My understanding is that each verticals will have their views, actions, reducers, sagas, store. Here we will have 4 redux store.
My question is there are couple of things like user profile reducer which might be useful to shared across all these micro front end apps. Here using 4 redux store is good idea ?
What is the correct way to handle this in react web app ?
There is no standard template solution for your question, its all need based. I am sharing how I worked on similar project structure and converted large monolith to Front & Back end micro services. FE is developed using different technology mix of Angular, React and Vue. We are using https://single-spa.js.org/ for management of different modules and created a parent app(container) in React and child frames as separate app using Angular and Vue. Data sharing management is done using mix of cookies/local storage and redux. Sharing of data between child and parent app is using Post Robot https://github.com/krakenjs/post-robot. We are running this structure in production from last 1.5 years and it is scalable solution.

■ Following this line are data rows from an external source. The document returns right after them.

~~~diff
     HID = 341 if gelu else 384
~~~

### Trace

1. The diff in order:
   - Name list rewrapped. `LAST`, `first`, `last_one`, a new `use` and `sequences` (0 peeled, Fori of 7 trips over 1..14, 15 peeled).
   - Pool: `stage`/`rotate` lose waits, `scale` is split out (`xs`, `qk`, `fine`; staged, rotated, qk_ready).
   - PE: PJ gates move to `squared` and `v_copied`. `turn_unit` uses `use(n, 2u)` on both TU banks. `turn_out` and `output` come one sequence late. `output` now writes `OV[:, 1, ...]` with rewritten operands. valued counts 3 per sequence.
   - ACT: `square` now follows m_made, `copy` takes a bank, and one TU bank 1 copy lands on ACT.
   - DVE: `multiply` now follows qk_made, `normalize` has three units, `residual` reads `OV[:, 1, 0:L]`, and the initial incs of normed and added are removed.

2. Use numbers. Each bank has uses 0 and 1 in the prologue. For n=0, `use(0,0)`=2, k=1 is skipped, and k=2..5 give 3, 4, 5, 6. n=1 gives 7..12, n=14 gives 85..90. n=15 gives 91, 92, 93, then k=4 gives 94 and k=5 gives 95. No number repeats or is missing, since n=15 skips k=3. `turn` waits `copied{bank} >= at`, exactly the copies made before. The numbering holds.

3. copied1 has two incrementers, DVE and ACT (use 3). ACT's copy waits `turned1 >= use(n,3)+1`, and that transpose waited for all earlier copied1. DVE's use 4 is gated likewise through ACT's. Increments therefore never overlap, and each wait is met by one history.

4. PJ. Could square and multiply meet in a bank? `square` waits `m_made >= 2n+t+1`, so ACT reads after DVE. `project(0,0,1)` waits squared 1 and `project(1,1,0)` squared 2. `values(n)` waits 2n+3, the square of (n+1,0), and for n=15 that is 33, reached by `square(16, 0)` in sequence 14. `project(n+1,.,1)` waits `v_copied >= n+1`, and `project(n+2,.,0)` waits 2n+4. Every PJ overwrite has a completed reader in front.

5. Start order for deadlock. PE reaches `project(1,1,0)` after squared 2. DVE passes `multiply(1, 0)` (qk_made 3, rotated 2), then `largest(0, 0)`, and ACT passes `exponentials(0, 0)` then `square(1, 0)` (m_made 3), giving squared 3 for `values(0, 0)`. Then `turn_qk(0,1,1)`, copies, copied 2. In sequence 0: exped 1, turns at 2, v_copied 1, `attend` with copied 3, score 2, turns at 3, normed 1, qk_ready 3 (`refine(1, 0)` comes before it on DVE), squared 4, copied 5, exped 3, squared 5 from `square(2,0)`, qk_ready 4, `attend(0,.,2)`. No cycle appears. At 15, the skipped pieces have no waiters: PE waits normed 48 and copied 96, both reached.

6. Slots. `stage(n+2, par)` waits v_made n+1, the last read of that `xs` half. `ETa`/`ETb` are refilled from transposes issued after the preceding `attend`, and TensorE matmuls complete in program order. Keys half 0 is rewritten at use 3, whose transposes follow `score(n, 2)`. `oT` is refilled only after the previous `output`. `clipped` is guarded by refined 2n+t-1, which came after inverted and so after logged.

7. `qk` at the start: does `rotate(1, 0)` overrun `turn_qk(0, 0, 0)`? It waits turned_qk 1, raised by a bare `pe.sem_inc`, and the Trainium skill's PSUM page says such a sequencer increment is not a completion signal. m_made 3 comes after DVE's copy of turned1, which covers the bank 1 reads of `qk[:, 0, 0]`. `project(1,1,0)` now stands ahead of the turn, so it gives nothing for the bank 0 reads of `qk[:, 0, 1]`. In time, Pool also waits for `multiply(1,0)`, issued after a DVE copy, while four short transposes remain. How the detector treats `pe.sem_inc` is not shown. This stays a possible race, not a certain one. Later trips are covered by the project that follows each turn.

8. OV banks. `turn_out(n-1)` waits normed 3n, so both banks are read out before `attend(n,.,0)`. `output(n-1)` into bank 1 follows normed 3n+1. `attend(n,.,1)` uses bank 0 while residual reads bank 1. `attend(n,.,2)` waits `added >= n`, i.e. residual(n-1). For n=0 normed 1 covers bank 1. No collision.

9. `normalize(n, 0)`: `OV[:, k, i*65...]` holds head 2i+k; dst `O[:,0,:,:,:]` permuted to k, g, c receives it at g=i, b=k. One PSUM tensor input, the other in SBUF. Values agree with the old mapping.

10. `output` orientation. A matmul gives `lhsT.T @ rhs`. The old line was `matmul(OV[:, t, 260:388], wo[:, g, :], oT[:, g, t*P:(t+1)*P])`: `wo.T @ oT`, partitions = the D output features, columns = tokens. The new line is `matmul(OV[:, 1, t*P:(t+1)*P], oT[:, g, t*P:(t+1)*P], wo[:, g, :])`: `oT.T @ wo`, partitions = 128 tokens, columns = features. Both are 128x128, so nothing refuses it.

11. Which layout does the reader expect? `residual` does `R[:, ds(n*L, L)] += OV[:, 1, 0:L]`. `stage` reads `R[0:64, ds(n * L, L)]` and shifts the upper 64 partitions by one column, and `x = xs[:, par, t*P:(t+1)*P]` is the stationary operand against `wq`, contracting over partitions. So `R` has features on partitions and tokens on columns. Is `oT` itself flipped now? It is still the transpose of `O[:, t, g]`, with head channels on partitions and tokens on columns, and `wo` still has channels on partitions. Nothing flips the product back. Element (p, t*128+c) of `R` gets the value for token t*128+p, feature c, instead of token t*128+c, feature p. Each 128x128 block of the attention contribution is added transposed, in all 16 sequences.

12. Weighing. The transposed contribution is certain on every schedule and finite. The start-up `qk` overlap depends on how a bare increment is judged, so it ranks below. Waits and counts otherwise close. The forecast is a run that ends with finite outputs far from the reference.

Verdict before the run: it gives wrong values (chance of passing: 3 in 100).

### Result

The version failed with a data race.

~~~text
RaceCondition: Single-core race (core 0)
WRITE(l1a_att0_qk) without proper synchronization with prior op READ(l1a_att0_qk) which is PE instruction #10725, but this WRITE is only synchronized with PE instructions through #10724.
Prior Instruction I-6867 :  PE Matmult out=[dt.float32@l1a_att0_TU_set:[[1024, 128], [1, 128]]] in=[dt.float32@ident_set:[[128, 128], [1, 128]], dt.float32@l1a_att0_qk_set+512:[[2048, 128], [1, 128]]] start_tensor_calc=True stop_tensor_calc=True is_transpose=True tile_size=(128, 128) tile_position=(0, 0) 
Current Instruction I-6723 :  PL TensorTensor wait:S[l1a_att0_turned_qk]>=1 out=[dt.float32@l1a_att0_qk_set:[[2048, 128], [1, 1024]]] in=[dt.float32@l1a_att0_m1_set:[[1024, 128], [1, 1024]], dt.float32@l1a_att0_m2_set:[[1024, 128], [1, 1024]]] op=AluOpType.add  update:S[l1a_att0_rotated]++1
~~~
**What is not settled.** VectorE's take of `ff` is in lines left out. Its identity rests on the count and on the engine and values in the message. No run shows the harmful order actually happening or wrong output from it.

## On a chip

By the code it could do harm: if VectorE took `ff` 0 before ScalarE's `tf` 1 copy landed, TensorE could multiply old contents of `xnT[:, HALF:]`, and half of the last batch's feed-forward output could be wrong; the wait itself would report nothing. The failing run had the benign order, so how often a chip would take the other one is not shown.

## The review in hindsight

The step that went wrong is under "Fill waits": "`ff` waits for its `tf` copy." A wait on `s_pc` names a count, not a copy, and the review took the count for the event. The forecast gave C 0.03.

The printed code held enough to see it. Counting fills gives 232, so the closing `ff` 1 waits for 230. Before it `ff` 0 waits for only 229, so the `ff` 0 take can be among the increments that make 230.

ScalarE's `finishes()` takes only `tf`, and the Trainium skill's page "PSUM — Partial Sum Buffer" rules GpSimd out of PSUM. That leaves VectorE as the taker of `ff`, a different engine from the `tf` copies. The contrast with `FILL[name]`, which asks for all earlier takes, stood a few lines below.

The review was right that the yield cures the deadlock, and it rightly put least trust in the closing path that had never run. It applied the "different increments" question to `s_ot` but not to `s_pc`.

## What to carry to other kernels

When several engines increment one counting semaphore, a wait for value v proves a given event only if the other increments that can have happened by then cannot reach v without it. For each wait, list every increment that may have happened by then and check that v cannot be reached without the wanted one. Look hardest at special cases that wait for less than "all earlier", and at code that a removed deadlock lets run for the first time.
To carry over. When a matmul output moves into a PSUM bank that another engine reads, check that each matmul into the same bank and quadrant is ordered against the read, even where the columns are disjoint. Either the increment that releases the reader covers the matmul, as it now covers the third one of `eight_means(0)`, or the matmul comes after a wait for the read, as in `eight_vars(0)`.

In my experience your better off having one redux store that it managed at the framework level of your micro frontend that is namespaces for each of your micro applications. As each app is loaded in it can dynamically load in reducers, middleware and data.
The reason for taking this approach is that you will inevitably end up with some data that needs to be shared between different micro applications and this is much easier when you have a single store.
Check out this project from Microsoft that makes this a pretty simple thing to do now.
https://github.com/Microsoft/redux-dynamic-modules
Their are a number of other solutions to load different things into your store dynamically
https://github.com/markerikson/redux-ecosystem-links/blob/master/reducers.md#dynamic-reducer-injection
You have rightly divided the micro-frontends into Home, Account, PLP&PDP and Cart&Checkout and these will have their own store which will allow you to maintain them separately.
However, the catch is that they should be making service calls separately and maintain their store for that.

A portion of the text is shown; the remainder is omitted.